Congenital heart diseases (CHDs) are a major threat worldwide for children below the age of five. It has high mortality and morbidity ratio. CHDs can be classified as cyanotic and acyanotic. Cyanotic cardiac malformation accounts 25% of all congenital heart diseases and Tetralogy of Fallot (TOF) is the most common form of cyanotic CHD. Tetralogy of Fallot is a combination of four anatomical abnormalities. These include a large ventricular septal defect (VSD), right ventricular outflow tract and pulmonary valve obstruction, right ventricular hypertrophy, and over-riding of the aorta. The current investigation was conducted over the span of 2.5 years on the patients presented in OPD and hospitalized at various pediatric cardiology centers. A detailed family history was taken to elucidate the genetic and environmental factors. Diagnosis was confirmed by the cardiologist based on examination of cardiac murmur, chest X-ray, fetal echocardiography (ECG), complete blood count (CBC), echocardiograms and/or echocardiogram (ECHO) reports, cardiac catherization reports, operative notes and MRI of heart, if applicable.

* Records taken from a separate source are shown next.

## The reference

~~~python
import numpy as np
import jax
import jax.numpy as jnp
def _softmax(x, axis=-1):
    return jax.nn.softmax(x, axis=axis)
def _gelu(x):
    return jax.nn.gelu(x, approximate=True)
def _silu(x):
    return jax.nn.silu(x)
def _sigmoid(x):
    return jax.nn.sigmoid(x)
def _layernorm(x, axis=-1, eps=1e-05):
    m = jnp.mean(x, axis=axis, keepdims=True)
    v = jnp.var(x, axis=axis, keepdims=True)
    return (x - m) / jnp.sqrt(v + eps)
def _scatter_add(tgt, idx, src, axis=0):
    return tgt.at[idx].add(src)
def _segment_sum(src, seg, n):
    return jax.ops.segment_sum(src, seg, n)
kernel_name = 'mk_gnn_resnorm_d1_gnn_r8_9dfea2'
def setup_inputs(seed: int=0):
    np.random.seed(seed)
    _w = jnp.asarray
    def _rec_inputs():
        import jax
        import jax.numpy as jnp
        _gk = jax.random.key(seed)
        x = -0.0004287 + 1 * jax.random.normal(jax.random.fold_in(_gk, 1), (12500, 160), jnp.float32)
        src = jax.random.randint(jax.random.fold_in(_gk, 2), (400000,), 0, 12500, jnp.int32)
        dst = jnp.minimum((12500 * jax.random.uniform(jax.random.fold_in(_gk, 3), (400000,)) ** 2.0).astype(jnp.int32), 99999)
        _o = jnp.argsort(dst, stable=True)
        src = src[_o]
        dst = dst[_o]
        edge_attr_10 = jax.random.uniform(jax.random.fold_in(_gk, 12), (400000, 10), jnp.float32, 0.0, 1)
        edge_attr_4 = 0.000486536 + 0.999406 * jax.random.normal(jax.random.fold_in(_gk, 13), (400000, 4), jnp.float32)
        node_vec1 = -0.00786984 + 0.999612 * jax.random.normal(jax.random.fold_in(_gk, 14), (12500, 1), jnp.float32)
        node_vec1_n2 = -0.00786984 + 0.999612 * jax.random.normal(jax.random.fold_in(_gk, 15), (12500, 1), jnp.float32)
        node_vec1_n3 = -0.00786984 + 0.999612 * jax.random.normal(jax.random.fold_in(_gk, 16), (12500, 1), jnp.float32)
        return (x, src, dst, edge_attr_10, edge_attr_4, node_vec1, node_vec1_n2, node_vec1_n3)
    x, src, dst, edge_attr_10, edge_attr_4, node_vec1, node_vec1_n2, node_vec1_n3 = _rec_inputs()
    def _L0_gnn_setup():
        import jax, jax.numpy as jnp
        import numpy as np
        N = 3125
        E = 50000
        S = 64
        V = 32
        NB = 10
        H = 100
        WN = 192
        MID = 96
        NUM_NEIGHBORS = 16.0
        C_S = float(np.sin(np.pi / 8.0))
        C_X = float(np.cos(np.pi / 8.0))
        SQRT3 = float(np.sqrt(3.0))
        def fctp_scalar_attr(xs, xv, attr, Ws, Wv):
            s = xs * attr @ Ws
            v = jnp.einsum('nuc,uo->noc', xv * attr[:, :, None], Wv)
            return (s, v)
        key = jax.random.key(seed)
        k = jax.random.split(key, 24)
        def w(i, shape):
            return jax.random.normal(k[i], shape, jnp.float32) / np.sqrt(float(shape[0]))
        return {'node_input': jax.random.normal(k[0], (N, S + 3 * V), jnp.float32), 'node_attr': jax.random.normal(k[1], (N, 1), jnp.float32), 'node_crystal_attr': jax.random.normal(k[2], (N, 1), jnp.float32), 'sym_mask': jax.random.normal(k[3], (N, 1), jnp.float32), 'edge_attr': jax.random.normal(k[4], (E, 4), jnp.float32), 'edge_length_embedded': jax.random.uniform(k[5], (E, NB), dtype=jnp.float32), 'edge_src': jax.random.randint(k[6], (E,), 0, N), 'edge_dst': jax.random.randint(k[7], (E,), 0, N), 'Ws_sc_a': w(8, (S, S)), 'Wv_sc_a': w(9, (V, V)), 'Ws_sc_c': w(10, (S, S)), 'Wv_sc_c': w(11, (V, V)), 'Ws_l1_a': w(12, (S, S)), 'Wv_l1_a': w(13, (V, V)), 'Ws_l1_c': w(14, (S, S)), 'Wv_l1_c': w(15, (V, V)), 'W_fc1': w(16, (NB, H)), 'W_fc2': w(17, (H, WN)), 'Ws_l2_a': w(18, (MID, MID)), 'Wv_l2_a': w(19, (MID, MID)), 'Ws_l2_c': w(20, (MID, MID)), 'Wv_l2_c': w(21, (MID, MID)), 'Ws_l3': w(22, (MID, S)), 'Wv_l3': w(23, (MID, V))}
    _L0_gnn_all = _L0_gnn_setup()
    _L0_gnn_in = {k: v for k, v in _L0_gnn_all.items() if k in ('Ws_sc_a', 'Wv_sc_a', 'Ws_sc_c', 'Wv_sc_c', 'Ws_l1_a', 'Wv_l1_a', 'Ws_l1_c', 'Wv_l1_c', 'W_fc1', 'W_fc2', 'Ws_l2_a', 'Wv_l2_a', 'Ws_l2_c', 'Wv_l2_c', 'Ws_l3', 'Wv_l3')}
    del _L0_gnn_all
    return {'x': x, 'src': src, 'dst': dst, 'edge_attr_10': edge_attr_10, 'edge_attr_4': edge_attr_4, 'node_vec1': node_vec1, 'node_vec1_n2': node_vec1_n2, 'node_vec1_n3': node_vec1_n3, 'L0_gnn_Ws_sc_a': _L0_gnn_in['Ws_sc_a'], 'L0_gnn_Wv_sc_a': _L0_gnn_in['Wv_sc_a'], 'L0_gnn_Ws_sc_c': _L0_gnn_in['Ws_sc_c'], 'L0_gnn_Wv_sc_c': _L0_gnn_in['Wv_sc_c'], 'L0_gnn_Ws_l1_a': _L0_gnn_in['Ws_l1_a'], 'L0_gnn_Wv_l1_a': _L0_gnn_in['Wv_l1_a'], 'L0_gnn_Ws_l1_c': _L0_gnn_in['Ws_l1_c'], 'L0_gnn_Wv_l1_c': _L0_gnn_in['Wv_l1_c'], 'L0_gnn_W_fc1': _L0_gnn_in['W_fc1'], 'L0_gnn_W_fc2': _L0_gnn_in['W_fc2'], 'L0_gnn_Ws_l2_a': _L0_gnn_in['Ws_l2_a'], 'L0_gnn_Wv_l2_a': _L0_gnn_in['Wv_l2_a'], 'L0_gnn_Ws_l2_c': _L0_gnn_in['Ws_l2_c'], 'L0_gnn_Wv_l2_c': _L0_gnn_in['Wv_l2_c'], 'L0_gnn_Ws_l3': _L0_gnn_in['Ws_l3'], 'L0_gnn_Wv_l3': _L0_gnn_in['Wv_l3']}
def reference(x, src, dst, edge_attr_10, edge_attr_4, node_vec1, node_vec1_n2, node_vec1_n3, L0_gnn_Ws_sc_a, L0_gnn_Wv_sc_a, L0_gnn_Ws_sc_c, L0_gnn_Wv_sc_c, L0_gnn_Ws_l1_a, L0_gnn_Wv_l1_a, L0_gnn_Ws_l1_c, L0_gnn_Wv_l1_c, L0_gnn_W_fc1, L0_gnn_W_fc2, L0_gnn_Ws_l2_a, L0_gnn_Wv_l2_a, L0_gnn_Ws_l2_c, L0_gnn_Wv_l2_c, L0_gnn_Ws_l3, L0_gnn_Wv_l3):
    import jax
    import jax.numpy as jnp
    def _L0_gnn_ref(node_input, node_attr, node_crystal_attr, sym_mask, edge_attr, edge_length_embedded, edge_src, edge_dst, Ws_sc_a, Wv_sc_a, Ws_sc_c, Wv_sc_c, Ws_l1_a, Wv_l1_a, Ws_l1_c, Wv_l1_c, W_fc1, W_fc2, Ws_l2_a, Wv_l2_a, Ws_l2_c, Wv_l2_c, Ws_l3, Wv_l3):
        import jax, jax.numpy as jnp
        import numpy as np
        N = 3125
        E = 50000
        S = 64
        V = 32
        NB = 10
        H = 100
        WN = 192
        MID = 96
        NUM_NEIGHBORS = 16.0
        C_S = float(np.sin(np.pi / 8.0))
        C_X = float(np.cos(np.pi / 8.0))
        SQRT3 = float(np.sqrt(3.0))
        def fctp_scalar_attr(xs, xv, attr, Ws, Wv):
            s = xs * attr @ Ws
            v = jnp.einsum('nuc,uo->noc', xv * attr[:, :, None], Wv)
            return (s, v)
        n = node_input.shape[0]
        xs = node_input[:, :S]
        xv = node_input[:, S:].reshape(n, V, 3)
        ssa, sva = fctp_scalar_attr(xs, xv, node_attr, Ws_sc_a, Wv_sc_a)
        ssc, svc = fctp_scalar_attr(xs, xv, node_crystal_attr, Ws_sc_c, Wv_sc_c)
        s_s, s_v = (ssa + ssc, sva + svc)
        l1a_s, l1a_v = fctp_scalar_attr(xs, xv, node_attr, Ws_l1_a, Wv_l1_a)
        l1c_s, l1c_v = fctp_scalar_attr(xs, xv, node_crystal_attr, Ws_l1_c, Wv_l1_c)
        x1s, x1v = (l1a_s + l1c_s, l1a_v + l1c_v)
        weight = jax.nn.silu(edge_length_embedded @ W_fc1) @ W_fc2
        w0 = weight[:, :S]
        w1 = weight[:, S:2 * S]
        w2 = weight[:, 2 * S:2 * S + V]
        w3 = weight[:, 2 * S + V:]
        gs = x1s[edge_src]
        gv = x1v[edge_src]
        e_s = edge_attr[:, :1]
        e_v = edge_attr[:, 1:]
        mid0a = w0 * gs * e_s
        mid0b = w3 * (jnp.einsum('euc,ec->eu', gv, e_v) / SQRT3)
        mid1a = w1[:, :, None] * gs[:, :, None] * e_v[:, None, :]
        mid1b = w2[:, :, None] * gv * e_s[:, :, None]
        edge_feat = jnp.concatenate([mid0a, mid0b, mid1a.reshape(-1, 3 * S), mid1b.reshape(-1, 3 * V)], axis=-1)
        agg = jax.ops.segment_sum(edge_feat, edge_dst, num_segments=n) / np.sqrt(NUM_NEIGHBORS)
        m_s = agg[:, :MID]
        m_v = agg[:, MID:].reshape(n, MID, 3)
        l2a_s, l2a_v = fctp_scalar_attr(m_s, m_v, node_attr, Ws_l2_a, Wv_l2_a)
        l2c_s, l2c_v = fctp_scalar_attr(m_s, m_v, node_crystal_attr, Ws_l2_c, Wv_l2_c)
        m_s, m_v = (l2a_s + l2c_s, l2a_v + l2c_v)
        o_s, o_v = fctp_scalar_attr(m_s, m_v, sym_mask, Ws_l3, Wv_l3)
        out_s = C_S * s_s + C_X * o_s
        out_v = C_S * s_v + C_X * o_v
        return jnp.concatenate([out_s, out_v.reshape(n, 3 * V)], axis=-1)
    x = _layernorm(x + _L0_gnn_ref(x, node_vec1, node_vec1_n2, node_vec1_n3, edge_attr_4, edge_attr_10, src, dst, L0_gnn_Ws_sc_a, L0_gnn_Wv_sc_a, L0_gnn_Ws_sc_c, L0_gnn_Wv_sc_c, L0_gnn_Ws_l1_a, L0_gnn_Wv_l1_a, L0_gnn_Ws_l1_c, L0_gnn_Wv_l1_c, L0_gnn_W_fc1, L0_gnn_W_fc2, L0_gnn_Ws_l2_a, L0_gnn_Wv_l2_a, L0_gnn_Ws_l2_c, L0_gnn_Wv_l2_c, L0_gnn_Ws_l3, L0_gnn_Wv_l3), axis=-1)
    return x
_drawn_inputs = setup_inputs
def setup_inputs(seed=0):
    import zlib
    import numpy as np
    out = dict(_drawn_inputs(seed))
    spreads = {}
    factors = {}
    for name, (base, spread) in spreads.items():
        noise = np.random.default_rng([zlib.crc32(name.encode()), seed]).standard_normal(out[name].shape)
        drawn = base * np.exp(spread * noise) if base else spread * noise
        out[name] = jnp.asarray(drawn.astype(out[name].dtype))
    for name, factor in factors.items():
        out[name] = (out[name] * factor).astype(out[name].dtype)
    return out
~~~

This study recruited a cohort of 268 patients and 140 controls, healthy unrelated individuals. The mean age for patients was 2.97±1.21 and that for controls was 3.14±2.44 years. Males were shown to have a higher rate of incidence than females (1.26: 1) in our population. The genes that are mainly involved are NKX 2.5, GATA 4, TBX5, JAG1, ZFPM2 and VEGF. The present study focuses on NKX 2.5 and its mutations in our population.